> _YOUR TASK_
Scan the data below and report how many lines include the word "seed". Nothing else is wanted.

> _PROVIDED MATERIAL_
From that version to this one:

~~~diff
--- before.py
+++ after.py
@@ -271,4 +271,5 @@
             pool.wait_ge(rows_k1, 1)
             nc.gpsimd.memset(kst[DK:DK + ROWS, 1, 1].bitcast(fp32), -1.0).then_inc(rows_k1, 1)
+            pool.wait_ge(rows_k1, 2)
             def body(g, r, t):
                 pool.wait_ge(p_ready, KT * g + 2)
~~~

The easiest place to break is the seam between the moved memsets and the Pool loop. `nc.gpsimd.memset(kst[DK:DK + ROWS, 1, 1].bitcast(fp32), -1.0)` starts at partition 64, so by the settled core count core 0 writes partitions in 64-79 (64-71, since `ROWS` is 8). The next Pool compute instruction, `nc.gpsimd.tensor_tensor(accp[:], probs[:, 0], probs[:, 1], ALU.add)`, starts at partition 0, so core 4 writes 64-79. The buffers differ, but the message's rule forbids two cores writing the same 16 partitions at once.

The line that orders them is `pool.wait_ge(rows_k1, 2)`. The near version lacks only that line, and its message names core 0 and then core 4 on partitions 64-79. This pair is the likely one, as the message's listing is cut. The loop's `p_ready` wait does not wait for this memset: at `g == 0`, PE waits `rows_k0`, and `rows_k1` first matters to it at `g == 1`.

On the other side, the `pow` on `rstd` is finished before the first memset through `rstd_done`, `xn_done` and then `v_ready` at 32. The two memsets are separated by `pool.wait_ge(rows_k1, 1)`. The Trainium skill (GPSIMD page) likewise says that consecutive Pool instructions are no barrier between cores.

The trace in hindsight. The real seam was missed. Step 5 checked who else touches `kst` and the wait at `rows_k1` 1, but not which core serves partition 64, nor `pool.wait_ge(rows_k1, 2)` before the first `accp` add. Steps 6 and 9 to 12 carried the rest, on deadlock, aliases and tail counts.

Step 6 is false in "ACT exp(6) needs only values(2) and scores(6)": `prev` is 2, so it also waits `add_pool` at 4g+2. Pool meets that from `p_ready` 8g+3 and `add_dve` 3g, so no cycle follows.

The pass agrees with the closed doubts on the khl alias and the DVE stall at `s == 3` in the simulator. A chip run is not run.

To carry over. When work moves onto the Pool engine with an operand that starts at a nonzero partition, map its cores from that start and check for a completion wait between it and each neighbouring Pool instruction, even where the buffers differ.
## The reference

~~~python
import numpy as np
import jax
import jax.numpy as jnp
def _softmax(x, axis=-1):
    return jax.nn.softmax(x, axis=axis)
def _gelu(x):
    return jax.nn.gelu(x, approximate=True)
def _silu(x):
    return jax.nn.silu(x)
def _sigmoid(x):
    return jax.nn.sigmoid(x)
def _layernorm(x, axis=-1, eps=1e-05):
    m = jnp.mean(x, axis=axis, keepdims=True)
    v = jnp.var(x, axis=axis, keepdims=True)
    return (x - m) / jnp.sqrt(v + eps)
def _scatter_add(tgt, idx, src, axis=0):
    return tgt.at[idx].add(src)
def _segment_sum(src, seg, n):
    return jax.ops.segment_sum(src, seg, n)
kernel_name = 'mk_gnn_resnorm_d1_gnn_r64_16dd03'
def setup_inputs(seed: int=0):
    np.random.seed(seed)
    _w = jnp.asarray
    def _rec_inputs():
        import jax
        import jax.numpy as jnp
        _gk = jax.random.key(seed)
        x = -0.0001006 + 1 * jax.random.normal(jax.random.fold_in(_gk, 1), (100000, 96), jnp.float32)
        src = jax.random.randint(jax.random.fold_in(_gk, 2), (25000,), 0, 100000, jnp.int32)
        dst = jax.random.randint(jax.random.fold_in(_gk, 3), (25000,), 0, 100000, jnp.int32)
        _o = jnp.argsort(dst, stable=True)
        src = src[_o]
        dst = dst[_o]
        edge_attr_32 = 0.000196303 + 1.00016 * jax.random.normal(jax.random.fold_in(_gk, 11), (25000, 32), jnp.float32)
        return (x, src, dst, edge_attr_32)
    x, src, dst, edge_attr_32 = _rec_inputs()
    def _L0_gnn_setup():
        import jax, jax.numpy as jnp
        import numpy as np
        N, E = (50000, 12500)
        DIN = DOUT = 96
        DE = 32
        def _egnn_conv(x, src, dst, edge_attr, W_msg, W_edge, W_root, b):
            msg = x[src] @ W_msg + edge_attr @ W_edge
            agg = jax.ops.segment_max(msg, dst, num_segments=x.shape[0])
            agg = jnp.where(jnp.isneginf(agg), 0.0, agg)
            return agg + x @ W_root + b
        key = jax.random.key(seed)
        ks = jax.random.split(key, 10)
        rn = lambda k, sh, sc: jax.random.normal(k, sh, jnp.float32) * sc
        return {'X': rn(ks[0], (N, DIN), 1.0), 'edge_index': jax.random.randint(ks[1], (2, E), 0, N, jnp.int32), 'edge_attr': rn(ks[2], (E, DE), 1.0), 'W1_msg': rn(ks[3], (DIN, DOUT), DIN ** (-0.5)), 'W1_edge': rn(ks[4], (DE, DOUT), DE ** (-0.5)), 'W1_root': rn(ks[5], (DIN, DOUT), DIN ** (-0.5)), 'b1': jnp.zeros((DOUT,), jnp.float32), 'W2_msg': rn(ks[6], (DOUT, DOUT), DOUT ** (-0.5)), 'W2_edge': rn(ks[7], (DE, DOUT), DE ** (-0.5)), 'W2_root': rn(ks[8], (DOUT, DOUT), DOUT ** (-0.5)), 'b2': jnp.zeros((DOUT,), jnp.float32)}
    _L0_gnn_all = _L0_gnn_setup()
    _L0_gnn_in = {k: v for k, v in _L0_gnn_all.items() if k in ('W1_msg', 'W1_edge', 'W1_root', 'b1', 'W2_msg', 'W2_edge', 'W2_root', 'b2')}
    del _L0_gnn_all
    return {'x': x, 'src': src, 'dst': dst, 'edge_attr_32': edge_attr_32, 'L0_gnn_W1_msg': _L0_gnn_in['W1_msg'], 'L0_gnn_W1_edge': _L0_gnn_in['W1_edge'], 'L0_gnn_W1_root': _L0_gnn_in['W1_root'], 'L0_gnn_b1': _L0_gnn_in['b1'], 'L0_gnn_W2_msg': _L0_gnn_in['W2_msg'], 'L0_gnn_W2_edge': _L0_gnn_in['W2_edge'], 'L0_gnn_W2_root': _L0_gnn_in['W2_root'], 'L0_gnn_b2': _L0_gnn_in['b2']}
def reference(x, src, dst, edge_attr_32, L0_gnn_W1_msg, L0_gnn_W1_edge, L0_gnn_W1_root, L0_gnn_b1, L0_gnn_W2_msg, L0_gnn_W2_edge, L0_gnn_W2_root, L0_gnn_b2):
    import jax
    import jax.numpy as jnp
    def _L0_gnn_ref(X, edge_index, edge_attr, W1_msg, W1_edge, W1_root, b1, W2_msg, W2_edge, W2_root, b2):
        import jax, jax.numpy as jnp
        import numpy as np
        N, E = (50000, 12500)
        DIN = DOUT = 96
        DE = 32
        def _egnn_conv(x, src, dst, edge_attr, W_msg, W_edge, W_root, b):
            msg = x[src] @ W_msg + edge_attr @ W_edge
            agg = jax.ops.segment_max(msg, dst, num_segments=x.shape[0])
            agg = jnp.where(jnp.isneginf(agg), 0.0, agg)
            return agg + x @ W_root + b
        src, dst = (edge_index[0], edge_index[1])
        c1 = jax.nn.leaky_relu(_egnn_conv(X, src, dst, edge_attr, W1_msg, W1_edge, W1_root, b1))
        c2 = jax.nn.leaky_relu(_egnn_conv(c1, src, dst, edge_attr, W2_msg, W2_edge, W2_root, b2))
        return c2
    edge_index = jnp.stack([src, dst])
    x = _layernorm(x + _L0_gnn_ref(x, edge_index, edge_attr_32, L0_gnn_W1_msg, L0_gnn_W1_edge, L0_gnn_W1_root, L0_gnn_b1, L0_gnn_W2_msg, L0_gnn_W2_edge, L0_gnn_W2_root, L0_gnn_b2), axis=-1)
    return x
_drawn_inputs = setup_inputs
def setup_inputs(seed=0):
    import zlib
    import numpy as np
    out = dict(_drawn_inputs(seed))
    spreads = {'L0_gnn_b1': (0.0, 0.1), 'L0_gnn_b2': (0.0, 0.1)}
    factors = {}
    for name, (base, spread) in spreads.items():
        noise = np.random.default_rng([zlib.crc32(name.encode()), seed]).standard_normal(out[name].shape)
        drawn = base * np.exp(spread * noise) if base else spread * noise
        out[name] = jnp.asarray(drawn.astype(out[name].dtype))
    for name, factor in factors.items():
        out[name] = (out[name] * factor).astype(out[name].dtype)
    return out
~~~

> _REPLY TO THE EXERCISE_
7